__THE PROBLEM__.
From the entries provided below, copy each line that contains the word "banks".

Data items:
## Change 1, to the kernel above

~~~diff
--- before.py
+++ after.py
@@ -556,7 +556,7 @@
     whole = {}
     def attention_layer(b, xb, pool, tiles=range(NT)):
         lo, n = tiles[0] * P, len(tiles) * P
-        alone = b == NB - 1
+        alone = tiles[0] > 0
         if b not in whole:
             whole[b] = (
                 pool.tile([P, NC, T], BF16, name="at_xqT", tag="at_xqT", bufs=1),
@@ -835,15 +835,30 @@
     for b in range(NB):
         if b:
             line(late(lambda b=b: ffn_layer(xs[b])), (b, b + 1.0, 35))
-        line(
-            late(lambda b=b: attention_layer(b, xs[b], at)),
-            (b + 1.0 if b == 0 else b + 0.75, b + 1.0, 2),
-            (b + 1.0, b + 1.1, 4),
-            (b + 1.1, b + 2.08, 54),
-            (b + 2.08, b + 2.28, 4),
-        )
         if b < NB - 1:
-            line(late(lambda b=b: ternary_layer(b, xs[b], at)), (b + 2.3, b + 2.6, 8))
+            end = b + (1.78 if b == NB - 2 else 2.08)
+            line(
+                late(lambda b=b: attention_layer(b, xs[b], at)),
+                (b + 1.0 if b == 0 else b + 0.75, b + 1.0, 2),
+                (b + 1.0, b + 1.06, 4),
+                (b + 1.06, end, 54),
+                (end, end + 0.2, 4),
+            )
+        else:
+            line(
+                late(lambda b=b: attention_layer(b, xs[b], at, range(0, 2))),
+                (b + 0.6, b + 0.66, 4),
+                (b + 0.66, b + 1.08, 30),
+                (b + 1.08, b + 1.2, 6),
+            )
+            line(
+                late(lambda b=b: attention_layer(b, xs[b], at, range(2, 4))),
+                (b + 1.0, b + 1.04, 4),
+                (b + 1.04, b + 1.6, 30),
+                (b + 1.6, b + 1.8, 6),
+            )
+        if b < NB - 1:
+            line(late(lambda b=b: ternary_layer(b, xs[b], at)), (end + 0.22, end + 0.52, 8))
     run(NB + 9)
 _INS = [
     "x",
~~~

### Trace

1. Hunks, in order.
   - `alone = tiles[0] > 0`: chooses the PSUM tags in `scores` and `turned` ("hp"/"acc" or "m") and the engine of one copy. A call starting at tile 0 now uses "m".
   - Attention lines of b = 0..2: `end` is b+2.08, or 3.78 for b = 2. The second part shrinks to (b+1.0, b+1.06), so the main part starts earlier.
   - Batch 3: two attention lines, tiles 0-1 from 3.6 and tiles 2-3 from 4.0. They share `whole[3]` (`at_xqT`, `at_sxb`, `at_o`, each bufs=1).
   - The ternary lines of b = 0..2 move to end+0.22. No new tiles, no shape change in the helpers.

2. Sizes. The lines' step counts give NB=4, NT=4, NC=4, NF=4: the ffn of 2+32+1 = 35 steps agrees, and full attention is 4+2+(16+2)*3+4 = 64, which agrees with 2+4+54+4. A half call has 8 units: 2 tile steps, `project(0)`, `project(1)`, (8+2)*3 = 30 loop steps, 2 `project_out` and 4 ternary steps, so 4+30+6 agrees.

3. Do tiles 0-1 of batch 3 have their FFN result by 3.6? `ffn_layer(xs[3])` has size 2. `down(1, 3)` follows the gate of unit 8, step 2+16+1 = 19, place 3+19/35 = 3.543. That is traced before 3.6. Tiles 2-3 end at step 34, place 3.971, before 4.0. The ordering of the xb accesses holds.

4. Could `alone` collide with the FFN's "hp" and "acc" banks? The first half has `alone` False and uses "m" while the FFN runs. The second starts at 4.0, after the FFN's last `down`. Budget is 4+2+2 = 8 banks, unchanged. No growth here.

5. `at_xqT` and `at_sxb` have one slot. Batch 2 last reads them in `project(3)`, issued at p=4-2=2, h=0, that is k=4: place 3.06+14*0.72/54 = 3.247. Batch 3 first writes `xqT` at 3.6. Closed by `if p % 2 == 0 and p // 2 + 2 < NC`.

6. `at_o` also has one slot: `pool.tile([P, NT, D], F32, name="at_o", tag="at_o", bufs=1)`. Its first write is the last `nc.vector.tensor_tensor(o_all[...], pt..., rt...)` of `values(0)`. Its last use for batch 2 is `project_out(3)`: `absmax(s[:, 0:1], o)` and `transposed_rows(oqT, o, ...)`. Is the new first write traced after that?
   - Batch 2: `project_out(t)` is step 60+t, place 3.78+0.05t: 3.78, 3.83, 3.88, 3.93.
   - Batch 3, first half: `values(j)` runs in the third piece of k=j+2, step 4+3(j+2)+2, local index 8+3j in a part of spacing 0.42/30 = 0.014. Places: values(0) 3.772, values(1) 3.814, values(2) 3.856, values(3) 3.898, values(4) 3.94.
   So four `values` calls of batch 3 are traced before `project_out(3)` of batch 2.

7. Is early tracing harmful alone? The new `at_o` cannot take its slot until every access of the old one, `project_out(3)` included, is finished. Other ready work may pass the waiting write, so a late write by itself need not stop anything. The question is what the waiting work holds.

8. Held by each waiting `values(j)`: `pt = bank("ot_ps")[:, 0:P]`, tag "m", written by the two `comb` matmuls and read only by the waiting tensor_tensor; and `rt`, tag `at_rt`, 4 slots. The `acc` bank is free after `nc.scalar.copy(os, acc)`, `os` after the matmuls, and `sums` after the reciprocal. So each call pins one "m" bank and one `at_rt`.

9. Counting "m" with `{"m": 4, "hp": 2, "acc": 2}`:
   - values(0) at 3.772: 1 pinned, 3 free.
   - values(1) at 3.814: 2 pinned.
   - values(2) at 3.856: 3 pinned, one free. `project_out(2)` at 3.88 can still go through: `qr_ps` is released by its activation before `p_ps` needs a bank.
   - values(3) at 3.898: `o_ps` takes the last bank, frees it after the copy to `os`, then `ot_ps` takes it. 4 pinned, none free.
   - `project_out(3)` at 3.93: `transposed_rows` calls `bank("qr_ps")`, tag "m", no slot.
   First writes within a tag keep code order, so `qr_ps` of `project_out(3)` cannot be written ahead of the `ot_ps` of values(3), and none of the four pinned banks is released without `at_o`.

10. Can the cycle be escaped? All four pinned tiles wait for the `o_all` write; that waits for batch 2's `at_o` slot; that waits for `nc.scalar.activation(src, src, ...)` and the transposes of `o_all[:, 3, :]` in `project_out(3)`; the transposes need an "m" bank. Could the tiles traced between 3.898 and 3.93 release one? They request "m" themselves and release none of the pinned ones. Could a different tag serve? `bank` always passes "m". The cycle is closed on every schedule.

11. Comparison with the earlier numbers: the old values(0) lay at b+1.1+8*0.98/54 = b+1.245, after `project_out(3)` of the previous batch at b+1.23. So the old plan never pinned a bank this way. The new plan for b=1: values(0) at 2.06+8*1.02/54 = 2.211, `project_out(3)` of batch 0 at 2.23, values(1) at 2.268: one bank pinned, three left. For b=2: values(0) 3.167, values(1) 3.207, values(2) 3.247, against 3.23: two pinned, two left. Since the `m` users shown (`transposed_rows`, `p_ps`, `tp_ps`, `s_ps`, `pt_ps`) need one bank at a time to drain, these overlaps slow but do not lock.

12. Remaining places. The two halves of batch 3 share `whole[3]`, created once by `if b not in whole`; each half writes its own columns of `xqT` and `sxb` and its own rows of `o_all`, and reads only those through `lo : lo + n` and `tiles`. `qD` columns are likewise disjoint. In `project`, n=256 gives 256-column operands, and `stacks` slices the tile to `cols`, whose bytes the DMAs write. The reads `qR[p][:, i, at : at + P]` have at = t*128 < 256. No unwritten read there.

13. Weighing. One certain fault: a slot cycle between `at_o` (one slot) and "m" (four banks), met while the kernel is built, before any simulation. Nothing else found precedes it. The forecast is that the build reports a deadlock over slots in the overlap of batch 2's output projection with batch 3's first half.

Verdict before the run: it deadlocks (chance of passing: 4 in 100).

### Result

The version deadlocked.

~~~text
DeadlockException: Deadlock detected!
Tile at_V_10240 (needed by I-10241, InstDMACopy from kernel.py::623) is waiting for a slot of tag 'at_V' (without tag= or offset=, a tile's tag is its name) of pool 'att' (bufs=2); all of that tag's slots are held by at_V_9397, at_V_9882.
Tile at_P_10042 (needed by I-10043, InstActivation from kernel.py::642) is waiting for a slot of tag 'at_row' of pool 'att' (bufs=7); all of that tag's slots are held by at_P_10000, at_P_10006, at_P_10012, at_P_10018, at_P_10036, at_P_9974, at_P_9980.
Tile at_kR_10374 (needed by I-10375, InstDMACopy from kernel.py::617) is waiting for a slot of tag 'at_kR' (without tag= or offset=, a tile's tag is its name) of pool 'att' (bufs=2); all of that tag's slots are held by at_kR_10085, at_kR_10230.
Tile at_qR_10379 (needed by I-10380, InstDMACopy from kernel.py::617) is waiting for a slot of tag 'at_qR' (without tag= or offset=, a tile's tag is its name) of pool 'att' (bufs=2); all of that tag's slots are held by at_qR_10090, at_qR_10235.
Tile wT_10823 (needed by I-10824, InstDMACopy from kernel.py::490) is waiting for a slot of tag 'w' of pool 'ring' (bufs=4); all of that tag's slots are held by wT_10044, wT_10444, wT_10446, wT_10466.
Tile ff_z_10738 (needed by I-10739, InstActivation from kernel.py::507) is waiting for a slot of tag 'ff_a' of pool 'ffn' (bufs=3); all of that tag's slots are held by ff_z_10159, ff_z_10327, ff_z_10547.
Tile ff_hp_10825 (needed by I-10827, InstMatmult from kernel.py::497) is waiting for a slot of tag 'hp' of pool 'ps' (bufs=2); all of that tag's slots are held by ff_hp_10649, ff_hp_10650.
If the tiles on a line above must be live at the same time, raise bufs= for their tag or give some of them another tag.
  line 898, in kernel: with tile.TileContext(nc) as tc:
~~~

__THE ANSWER__.
4. Could `alone` collide with the FFN's "hp" and "acc" banks? The first half has `alone` False and uses "m" while the FFN runs. The second starts at 4.0, after the FFN's last `down`. Budget is 4+2+2 = 8 banks, unchanged. No growth here.
   First writes within a tag keep code order, so `qr_ps` of `project_out(3)` cannot be written ahead of the `ot_ps` of values(3), and none of the four pinned banks is released without `at_o`.
13. Weighing. One certain fault: a slot cycle between `at_o` (one slot) and "m" (four banks), met while the kernel is built, before any simulation. Nothing else found precedes it. The forecast is that the build reports a deadlock over slots in the overlap of batch 2's output projection with batch 3's first half.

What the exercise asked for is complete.